The threat of global 200 per cent tariffs on pharmaceutical products presents a challenge to Australia’s drug subsidy scheme after foreign lobbyists pushed for it to be leveraged in trade negotiations.

US President Donald Trump with Secretary of State Marco Rubio, who has handled trade negotiations with Australia. Mr Trump has threatened global pharmaceutical tariffs. Picture: Andrew Caballero-Reynolds / AFP
US President Donald Trump with Secretary of State Marco Rubio, who has handled trade negotiations with Australia. Mr Trump has threatened global pharmaceutical tariffs. Picture: Andrew Caballero-Reynolds / AFP

US President Donald Trump has threatened to expand his sweeping global trade war by pushing tariffs on pharmaceutical products as high as 200 per cent, raising fears for the future of Australia’s cheap medicines.

The tariff threats follow aggressive lobbying by the US pharmaceutical industry explicitly targeting Australia’s Pharmaceutical Benefits Scheme – with pharmaceutical giants hoping to “leverage ongoing trade negotiations” against the PBS.

Treasurer Jim Chalmers reassured the nation on Wednesday that the PBS was “not on the table” in any bilateral negotiations with the US but markets are nervous and uncertainty is rife.

Tariffs threatened

Mr Trump floated the potential tariff to reporters at a cabinet meeting on Tuesday amid broader discussion of his nation-specific global tariffs, setting a zero-exemption August 1 deadline ahead of the reintroduction of his “Liberation Day” tariffs on July 9.

“We will be announcing something very soon on pharmaceuticals,” he said.

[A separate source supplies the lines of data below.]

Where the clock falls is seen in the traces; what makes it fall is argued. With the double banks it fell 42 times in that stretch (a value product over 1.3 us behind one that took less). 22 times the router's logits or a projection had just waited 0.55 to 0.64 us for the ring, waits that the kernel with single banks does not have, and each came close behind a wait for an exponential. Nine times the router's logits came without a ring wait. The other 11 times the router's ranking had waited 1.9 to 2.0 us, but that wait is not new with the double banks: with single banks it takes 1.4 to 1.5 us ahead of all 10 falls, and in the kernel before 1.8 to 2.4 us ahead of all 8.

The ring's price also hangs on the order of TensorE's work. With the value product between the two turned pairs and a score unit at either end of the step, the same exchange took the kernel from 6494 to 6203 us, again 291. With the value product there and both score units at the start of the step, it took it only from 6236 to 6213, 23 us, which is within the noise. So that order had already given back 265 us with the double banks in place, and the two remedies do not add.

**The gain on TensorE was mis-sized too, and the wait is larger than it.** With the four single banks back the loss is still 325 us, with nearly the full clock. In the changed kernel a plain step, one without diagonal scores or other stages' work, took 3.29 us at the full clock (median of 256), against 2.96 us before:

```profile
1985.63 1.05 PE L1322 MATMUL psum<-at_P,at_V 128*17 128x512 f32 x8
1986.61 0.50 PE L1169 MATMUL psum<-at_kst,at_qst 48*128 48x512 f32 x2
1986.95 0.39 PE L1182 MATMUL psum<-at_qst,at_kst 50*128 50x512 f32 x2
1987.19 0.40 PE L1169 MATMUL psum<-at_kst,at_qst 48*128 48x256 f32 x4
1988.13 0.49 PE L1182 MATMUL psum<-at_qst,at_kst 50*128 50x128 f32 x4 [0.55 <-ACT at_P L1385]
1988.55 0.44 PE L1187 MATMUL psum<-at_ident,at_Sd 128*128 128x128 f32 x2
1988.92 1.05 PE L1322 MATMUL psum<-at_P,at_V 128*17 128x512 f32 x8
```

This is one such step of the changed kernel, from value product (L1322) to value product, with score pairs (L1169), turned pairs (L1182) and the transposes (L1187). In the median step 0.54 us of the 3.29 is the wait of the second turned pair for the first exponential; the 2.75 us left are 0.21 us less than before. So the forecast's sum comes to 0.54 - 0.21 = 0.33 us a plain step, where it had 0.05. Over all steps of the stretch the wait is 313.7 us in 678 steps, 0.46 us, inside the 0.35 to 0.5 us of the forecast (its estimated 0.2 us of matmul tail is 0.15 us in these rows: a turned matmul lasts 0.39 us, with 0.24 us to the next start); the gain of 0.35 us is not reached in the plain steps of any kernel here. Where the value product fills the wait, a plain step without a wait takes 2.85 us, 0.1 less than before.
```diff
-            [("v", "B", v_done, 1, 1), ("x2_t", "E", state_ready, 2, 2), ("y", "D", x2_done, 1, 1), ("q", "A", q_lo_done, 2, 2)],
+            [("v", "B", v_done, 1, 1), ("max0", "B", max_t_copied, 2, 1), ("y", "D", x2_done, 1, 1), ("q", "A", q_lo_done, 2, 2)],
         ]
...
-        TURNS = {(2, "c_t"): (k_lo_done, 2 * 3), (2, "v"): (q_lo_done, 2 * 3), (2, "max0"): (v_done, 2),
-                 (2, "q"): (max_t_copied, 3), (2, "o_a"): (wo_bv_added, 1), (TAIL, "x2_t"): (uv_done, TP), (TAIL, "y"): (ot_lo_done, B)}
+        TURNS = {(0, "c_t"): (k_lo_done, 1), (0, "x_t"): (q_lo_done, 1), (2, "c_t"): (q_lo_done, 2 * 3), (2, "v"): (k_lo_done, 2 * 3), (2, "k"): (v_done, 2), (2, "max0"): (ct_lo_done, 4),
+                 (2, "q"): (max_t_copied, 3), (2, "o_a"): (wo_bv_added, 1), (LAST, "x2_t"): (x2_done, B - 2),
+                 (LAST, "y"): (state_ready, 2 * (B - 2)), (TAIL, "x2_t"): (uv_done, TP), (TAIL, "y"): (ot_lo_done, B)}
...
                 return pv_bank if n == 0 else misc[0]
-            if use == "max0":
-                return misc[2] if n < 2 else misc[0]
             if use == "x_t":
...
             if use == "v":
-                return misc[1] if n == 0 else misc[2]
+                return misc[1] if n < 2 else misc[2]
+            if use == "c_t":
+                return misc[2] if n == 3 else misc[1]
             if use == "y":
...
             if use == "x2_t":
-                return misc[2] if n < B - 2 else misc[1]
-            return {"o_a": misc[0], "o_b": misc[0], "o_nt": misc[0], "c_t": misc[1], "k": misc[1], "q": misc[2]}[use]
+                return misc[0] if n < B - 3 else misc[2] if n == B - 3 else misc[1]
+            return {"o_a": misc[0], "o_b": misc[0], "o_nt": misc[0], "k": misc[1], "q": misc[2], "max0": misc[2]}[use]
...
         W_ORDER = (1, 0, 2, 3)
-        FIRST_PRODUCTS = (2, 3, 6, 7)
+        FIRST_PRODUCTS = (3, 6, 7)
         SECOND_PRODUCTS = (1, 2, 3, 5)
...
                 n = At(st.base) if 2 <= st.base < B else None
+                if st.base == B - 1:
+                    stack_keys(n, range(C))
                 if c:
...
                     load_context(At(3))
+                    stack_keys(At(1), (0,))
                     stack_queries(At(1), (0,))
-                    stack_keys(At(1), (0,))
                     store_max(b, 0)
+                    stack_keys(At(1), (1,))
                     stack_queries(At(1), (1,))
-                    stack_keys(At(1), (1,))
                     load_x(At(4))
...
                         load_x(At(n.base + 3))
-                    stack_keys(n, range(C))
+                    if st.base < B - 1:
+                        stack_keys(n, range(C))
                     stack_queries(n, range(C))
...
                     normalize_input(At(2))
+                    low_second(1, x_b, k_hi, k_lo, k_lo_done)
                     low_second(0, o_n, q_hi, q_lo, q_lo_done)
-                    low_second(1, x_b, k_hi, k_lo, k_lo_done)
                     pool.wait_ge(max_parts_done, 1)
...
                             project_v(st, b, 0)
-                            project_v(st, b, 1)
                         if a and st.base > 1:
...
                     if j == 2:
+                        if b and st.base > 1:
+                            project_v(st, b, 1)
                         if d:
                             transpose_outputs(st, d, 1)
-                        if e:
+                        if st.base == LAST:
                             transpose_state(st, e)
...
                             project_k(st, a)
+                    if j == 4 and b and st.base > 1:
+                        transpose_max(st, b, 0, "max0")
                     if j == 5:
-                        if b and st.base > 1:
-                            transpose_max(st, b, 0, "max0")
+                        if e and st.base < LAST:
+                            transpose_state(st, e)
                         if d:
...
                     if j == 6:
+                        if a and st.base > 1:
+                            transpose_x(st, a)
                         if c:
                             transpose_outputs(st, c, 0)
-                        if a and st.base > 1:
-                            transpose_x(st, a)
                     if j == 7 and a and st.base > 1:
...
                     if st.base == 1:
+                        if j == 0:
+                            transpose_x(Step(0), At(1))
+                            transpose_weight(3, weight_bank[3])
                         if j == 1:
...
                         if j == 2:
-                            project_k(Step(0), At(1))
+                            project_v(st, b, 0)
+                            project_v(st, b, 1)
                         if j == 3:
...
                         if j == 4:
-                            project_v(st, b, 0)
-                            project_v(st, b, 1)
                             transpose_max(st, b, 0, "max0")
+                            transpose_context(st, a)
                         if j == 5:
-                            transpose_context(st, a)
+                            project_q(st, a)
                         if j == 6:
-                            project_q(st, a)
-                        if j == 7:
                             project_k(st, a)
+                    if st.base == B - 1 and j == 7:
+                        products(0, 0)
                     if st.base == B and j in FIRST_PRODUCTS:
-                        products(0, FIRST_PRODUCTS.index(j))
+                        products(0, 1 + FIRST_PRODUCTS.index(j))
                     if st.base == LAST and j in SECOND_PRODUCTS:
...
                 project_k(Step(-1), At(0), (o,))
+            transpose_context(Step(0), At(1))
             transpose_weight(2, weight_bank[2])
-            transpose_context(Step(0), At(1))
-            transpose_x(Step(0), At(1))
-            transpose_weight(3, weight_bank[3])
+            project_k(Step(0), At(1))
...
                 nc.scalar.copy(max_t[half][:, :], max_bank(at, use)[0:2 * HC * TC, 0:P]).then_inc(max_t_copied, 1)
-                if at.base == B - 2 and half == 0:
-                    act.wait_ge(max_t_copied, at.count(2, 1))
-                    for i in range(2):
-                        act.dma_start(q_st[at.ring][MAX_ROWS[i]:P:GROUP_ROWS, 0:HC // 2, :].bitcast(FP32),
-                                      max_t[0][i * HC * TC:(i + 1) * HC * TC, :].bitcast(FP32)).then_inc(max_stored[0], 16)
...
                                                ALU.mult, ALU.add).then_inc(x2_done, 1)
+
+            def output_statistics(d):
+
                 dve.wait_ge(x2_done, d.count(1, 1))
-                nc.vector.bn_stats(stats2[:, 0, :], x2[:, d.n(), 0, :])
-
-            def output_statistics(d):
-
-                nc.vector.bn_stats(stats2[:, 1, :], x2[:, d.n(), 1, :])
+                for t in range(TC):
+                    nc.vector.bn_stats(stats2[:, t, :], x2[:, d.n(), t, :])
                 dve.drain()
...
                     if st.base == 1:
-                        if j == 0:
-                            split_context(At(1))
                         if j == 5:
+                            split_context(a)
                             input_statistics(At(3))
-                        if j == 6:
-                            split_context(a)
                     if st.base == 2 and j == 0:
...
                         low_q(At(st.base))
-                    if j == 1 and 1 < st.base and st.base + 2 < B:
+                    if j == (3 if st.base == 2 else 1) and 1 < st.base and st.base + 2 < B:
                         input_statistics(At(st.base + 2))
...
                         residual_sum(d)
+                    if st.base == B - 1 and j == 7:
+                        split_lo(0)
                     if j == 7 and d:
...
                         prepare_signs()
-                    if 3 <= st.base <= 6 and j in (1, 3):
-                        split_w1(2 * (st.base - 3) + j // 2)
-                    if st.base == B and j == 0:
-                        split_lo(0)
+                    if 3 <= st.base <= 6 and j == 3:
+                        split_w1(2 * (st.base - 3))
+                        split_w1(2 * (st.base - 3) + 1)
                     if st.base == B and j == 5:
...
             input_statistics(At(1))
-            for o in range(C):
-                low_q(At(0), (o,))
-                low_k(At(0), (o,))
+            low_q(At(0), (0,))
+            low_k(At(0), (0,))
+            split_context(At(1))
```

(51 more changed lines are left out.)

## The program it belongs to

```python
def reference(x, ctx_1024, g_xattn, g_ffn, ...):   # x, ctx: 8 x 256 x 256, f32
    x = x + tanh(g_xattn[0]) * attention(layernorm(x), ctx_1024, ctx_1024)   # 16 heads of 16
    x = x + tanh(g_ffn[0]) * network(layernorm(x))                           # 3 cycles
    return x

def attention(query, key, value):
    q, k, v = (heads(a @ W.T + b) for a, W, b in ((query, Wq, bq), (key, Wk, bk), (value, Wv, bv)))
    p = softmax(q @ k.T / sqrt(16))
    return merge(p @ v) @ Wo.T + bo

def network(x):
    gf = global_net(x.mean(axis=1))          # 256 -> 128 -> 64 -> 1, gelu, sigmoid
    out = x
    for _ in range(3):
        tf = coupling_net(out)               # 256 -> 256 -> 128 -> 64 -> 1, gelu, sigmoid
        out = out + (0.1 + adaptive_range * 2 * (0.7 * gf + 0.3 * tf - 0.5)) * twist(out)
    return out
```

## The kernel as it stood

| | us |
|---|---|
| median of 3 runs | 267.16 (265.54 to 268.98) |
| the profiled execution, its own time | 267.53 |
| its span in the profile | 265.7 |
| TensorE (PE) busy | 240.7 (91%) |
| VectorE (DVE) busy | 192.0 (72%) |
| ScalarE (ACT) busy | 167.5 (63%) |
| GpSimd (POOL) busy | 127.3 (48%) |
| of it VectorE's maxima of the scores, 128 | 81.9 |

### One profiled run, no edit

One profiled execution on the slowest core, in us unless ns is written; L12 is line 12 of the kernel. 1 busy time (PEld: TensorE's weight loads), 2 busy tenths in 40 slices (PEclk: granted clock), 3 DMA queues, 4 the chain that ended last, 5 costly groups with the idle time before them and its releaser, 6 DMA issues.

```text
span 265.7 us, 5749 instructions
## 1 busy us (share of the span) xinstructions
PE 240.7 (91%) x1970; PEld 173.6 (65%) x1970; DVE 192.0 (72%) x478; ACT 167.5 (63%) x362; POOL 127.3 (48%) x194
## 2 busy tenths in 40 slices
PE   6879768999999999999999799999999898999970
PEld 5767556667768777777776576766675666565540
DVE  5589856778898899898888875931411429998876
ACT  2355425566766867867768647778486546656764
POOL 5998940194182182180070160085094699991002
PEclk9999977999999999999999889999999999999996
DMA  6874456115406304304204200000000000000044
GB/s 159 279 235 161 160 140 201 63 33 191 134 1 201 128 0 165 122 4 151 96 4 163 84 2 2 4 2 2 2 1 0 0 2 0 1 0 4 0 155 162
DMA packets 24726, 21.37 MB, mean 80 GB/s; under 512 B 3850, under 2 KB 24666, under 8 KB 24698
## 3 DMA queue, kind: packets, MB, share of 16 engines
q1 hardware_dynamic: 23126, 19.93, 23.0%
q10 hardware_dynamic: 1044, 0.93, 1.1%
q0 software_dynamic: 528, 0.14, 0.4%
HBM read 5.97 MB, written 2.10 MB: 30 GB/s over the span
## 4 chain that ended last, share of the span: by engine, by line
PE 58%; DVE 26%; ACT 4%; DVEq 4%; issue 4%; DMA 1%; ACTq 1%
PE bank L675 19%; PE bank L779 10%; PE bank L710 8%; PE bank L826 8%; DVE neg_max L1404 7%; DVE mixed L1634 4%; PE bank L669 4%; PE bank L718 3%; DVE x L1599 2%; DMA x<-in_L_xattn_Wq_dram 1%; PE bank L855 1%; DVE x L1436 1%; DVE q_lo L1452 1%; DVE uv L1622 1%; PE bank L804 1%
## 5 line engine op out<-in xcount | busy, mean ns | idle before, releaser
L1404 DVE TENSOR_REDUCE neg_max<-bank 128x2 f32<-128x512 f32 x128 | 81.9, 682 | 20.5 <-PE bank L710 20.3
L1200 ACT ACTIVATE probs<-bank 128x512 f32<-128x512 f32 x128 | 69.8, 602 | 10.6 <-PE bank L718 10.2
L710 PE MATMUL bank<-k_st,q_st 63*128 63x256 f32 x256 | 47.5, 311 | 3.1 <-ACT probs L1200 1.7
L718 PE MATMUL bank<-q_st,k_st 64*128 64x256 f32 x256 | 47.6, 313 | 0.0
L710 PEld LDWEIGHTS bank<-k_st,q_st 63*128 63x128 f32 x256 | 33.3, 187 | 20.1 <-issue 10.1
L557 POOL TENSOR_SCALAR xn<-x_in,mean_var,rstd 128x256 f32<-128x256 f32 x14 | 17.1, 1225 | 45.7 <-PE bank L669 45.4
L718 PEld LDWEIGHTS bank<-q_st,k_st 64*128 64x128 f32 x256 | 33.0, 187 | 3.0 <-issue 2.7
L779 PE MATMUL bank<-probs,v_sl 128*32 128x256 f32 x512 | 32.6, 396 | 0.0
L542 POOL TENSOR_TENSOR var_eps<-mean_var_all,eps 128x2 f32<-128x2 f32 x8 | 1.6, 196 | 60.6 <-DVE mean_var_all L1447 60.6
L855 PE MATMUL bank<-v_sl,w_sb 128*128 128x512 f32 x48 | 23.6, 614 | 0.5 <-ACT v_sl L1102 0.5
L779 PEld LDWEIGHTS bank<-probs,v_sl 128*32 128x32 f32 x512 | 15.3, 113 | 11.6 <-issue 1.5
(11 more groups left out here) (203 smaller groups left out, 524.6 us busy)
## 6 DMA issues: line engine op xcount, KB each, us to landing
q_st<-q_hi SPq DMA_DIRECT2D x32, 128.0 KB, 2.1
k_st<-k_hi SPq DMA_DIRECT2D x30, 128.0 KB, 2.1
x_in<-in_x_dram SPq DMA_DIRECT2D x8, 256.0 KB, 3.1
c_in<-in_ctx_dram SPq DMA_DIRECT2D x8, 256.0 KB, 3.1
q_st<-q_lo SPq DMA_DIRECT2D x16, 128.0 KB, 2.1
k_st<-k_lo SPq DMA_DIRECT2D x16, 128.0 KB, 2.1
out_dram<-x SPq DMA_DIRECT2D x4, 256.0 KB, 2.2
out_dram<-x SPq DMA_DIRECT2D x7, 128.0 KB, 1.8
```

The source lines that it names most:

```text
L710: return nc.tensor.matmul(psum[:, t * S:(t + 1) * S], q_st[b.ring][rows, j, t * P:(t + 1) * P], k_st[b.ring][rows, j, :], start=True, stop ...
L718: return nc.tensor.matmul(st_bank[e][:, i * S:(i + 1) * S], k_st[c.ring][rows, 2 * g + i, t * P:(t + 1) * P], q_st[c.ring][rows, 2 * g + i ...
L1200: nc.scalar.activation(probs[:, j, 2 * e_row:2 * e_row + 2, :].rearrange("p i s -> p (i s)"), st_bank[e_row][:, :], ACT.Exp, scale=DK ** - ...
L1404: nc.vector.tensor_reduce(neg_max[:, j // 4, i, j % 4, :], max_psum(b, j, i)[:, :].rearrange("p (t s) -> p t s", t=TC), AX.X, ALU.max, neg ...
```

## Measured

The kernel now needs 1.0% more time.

Treasurer Jim Chalmers has vowed to protect Australia’s PBS from US tariffs and pharmaceutical lobbyists. Picture: David Gray / AFP
Treasurer Jim Chalmers has vowed to protect Australia’s PBS from US tariffs and pharmaceutical lobbyists. Picture: David Gray / AFP

There would be a grace period of up to 1½ years to give companies time to adjust their supply chains, he said, but once instituted the tariff rate could range as high as 200 per cent. It would drastically shift the balance of trade with Australia’s largest pharmaceutical importer, meaning Australia and local companies would find little appetite for their products, while patients remained reliant on American imports.

Lobbyists attack PBS

Australia has been targeted aggressively by the US pharmaceutical lobby since the appointment of the Trump administration over accusations that the PBS has undervalued US products and stymied innovation.

The Pharmaceutical Research and Manufacturers of America (PhRMA) group urged Mr Trump to pull the PBS into tariff negotiations and drive up Australian pharmaceutical prices in the process.

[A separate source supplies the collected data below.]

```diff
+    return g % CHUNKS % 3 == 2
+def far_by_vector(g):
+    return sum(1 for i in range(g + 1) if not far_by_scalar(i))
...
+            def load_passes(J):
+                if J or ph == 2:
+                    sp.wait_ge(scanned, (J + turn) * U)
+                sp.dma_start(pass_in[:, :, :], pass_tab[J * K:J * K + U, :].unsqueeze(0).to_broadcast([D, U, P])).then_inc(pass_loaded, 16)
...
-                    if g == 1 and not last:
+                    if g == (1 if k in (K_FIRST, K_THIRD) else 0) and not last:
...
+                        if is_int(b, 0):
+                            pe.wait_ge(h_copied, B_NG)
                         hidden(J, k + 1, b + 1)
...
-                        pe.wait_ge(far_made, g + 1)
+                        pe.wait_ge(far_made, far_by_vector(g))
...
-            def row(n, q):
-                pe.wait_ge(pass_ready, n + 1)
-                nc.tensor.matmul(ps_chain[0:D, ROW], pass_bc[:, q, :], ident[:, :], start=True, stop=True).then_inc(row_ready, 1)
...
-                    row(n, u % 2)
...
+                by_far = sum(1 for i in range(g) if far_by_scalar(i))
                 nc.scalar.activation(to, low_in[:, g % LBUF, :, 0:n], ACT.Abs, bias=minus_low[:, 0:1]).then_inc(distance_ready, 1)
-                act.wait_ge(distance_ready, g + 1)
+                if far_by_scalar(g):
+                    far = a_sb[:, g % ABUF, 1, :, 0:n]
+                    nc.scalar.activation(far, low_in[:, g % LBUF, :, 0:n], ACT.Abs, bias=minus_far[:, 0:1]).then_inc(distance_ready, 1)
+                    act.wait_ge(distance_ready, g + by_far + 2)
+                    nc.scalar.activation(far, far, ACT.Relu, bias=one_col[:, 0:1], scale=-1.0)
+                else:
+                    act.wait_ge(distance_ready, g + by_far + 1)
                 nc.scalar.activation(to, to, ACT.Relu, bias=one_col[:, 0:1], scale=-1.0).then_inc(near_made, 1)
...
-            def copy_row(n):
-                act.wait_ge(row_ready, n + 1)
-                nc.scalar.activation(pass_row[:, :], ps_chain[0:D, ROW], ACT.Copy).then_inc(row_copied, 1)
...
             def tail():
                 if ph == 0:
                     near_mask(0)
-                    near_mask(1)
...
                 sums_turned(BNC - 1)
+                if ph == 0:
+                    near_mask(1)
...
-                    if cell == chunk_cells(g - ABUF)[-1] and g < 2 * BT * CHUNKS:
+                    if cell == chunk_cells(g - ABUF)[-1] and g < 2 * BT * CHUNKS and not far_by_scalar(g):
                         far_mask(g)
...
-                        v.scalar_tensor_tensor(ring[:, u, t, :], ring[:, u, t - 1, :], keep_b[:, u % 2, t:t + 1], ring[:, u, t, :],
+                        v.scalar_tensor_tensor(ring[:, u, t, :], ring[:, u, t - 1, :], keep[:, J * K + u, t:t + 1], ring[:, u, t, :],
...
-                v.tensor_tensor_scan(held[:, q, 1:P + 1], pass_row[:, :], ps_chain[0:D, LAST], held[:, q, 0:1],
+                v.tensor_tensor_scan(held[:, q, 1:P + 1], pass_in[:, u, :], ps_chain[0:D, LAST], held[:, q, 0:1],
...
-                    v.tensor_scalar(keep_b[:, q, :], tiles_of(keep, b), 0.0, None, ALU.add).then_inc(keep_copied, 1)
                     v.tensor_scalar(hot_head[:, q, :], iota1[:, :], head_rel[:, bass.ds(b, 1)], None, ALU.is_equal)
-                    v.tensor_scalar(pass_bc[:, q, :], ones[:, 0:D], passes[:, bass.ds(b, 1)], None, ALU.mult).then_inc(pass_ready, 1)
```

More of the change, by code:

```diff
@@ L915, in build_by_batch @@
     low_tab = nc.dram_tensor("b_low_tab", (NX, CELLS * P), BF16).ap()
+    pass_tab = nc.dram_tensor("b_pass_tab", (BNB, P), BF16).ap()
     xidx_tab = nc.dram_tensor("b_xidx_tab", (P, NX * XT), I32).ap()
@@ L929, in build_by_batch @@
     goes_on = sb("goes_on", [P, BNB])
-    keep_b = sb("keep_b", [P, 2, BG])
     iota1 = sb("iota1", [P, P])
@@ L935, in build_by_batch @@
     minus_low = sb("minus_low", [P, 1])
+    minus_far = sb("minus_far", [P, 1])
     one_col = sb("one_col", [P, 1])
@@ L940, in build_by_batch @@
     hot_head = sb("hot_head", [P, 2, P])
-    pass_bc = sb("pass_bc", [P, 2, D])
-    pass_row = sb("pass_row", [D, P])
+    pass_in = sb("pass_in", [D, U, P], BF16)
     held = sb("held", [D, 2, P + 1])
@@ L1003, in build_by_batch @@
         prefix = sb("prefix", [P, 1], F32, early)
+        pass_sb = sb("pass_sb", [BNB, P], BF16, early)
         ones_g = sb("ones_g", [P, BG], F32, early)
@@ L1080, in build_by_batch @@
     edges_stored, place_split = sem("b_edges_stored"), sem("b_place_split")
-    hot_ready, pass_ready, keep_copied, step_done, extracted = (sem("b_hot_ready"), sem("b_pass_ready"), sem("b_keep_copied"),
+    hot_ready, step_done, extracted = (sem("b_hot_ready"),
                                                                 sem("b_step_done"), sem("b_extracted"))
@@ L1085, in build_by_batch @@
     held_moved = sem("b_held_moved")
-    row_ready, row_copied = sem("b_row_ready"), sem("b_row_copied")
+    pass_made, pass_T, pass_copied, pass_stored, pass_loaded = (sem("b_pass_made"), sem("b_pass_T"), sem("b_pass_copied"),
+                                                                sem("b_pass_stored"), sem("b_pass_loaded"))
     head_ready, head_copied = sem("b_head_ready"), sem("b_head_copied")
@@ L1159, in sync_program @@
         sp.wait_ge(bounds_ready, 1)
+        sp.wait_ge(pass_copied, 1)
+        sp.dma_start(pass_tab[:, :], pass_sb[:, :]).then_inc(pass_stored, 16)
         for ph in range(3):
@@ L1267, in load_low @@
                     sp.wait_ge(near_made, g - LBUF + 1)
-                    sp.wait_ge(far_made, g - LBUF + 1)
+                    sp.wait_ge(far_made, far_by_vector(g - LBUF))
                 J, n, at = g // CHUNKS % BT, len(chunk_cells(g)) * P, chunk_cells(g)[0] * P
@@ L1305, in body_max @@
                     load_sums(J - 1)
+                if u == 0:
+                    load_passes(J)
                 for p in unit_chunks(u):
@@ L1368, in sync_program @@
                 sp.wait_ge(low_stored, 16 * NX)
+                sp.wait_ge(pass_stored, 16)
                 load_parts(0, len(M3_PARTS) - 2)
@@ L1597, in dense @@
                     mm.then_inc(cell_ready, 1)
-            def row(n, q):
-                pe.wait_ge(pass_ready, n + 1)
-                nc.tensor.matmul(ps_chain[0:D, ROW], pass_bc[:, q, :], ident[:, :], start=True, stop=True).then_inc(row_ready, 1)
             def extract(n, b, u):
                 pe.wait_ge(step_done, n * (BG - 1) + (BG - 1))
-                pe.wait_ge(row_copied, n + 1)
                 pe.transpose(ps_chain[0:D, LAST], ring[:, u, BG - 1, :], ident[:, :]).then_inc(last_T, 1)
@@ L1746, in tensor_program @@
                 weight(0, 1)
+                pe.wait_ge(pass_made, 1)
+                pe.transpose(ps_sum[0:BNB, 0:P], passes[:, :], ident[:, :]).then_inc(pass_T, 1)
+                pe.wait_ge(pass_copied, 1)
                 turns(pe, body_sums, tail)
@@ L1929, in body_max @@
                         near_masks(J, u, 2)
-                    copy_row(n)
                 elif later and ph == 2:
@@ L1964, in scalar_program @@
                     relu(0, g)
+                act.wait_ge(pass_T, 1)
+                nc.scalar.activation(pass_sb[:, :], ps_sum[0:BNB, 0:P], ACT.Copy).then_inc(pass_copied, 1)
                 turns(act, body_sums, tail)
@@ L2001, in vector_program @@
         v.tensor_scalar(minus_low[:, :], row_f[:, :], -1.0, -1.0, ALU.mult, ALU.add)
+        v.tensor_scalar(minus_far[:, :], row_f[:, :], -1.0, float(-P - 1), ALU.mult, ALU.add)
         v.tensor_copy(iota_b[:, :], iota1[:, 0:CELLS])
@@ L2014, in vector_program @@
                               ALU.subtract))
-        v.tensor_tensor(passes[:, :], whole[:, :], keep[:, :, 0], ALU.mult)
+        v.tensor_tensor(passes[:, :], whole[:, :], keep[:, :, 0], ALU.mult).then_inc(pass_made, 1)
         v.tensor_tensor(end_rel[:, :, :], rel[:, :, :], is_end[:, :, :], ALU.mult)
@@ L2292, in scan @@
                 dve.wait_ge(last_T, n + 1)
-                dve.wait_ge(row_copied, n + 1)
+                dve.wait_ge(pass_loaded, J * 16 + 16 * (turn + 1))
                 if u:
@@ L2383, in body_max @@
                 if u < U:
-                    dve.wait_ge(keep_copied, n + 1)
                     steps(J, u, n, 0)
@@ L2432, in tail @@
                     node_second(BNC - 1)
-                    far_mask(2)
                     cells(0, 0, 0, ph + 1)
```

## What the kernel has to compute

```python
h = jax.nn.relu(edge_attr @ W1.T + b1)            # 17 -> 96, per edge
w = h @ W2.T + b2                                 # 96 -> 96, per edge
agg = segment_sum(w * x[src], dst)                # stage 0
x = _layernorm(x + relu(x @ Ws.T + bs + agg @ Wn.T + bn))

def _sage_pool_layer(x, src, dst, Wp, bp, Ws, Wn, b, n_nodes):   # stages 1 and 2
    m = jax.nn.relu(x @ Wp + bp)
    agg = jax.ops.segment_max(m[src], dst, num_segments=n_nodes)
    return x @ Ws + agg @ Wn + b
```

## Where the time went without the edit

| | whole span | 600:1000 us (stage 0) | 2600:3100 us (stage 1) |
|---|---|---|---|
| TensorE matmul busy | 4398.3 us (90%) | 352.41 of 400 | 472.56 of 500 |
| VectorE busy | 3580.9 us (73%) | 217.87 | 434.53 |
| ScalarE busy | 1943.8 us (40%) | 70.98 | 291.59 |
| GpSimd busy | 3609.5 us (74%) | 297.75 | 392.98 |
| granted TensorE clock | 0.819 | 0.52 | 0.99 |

PhRMA said in a January submission to the US trade review that US companies were the “constant target of compulsory licensing and other harmful practices” by Australia and the PBS.

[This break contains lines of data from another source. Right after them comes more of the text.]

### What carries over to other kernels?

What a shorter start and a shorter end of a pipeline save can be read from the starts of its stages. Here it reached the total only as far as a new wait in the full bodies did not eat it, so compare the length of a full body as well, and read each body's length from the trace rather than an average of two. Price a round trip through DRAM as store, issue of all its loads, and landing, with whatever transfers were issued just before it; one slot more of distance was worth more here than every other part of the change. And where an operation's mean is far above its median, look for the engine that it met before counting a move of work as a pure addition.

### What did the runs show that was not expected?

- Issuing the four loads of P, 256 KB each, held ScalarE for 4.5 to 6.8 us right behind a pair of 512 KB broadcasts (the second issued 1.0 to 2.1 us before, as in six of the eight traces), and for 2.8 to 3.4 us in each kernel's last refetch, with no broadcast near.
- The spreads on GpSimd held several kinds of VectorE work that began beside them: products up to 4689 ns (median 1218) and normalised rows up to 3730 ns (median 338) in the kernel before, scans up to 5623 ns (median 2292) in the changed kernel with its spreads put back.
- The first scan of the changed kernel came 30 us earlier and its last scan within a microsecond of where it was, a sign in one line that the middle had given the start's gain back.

“Biopharmaceutical innovators in the US face a wide array of damaging government pricing policies abroad,” it wrote.

PhRMA’s submission placed Australia and four other jurisdictions, including the EU, on a “watch list” for the Trump administration to consider; a further 19 countries, including Canada, were placed on a “priority watch list”.

“Australia undervalues new innovative medicines by setting prices based on older inferior medicines and generics, and through use of low and outdated monetary thresholds per year of life gained from clinically proven treatments,” PhRMA said more recently.

“In addition, government assessments often restrict access to a small subset of the patient population for which the regulator determines the product to be safe and effective and additionally create considerable patient access delays through unnecessary data requirements and other administrative hurdles.”

Given the relatively small market Australia presents to global pharmaceutical corporations, the competitiveness of negotiations with the Pharmaceutical Benefits Advisory Committee – which evaluates and negotiates which drugs should be on the PBS – has been a point of constant friction.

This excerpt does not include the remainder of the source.